High Court Of Judicature at Allahabad|10 March, 2016

JUDGMENT / ORDER

Hon'ble Attau Rahman Masoodi,J.
This petition has been presented as a Public Interest Litigation by a member of the legal profession who is a practicing Advocate of this Court for an extraordinary direction under the extraordinary jurisdiction of Article 226 of the Constitution of India through a writ of Mandamus to the respondents-Union of India and the Allahabad High Court, not to hold the forthcoming sesquicentennial celebrations, primarily on the ground that the calculation of 150 years is founded on an erroneous assumption and even otherwise, it amounts to celebrating the subservient legacy of the British Rule.
The second relief prayed for is that the Government of India should be directed to change the years of passing of different laws legislated by the British Parliament keeping in view their adaptation under the Indian Constitution in the post-independent era.
The submissions raised bring within its fold the historical evolution of the High Court of Judicature at Allahabad and its present status under the Constitution. This aspect has to be understood in the light of Article 372 of the Constitution of India with reference to the jurisdiction of High Courts under Article 225 of the Constitution of India.
At the very outset, we may observe that the arguments raised have a sentimental overtone and at the same time, the arguments on the legal plane are of transient importance apart from the controversy actually raised. In our opinion, logic, reason and rationality should not become a casualty when sentiments run high while interpreting law, yet the Courts have an obligation to decide issues raised before it. This obligation, however, has to be discharged for the purpose of protection of the Rule of Law and certain rights and obligations that emerge under the constitutional scheme.
Sri Ashok Pande contends that the High Court of Judicature at Allahabad was established under a Charter of the British Sovereign during the reign of Queen Victoria and therefore, its establishment in 1866 was not on account of the freewill of the people of India. The purpose of such establishment was to serve British Foreign Rule and therefore, such purpose cannot be celebrated as an anniversary of such an achievement. He has passionately argued that the establishment of the High Court through the Charter of the Sovereign was an outcome of the Indian High Courts Act, 1861 which was an act of British Parliament and not through any Indian representation. Thus, in sum and substance, he urges that there is neither any legal nor moral or constitutional or historical basis to celebrate the occasion by Indians of an establishment that was a creation of the Britishers. Such creation, according to him even if required to be celebrated, would be either after Independence or after the advent of the Constitution, when India was declared a Republic on 26th of January, 1950. The occasion therefore to celebrate 150 years is based on an incorrect perception as such the same should be forestalled.

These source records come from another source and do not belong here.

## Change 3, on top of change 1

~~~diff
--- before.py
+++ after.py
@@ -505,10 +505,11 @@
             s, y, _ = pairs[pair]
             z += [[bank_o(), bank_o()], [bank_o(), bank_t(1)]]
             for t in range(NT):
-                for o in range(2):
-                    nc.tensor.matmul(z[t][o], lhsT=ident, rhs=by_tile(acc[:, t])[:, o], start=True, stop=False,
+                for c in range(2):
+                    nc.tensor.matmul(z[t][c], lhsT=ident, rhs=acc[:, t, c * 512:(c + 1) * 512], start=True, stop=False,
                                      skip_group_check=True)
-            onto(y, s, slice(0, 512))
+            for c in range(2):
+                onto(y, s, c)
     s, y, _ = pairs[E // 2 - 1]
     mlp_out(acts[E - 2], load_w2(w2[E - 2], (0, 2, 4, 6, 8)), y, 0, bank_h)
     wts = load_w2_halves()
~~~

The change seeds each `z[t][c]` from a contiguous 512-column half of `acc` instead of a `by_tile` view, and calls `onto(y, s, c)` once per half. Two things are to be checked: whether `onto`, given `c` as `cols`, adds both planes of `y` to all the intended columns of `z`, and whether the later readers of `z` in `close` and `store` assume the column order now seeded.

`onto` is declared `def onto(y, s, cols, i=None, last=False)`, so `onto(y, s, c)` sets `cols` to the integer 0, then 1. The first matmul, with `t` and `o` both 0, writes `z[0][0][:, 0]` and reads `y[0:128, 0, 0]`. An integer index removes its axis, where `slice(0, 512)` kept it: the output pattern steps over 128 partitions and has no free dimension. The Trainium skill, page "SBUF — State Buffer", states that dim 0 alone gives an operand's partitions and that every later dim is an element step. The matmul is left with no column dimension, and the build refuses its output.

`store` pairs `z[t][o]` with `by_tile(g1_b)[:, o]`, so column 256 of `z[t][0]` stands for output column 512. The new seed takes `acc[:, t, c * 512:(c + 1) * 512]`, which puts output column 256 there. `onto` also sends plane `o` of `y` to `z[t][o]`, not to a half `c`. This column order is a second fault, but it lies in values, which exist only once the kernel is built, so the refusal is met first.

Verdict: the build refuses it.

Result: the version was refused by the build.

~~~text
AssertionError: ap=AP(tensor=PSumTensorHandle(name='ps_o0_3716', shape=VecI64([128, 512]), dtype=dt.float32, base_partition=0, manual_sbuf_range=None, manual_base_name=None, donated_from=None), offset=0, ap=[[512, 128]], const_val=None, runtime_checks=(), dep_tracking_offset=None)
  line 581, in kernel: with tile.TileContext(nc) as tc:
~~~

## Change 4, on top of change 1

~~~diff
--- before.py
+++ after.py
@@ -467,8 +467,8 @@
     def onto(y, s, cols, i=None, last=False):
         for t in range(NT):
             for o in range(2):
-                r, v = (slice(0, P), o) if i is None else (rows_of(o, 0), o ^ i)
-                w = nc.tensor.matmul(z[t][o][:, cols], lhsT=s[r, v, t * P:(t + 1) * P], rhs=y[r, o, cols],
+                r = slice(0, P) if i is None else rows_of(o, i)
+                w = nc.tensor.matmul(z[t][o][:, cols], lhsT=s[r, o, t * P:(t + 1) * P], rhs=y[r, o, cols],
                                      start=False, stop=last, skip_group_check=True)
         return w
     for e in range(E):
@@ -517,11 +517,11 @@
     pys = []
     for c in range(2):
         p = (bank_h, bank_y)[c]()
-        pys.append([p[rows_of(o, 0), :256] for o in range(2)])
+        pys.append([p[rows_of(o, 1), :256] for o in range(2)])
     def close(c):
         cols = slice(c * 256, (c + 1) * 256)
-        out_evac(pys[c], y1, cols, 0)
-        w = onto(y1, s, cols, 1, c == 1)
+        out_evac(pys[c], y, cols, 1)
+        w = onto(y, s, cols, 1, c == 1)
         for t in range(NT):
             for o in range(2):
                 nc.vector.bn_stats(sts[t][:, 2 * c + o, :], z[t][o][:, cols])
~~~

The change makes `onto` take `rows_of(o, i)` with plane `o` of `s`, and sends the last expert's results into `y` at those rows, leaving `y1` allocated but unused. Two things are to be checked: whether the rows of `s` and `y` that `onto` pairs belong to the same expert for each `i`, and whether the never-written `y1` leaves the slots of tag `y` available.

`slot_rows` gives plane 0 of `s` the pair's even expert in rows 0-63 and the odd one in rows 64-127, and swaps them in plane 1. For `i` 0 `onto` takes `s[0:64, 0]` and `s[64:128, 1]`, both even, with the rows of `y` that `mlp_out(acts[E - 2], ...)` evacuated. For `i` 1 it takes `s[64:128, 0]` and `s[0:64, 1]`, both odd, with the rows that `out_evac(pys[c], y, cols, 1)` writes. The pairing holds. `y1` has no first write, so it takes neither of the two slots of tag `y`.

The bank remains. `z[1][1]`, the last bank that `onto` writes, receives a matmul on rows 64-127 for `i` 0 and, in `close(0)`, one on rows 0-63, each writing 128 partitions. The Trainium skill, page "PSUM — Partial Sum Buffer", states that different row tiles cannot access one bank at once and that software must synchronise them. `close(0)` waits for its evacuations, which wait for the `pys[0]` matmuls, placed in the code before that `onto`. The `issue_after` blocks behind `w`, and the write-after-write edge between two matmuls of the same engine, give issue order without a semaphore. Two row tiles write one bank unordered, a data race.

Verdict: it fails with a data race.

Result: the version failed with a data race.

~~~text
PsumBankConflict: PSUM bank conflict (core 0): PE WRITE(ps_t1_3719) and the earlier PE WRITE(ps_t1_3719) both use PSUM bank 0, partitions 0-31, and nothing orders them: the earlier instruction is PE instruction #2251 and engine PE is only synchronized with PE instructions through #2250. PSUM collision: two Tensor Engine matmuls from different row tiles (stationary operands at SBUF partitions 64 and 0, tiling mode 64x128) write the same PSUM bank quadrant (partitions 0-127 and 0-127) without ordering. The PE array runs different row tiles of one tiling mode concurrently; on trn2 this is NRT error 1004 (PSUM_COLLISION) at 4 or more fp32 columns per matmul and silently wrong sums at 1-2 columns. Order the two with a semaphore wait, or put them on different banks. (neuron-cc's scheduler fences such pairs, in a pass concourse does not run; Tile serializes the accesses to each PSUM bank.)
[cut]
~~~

Responding to the said submissions of the petitioner, learned counsel for the Union of India Sri Lalit Mohan Joshi has very aptly reproduced the extract of the welcome address delivered by Hon'ble Mr. Justice Nasiruallah Beg, the then Chief Justice of the Allahabad High Court on 25th November, 1966 in the presence of the then President of India Dr. Radha Krishnan on the occasion of the centenary celebrations of the High Court, and has urged that the said speech is a complete answer to the storm raised by Sri Pande. He therefore contends that the petition deserves a decent departure by consigning it to records.
Sri Upendra Nath Misra, learned counsel for the High Court has very lucidly traced the constitutional provisions and the statutory enactments beginning from the Indian High Courts Act, 1861 onwards to urge that the continuity of the institution, even though established during British Rule, was acknowledged as a part of the continuing judicial system of our country and therefore, its celebration of its 150 years of establishment is not to glorify the British Rule but to rejoice a democratic system of dispensation of justice underlined with judicial values that has survived for long. He therefore contends that the issues raised on none of the planes as argued by Sri Pande do survive the scrutiny of any law or any legal principle or any moral principle or for that matter, any rationale principle that would justify the filing of such a petition.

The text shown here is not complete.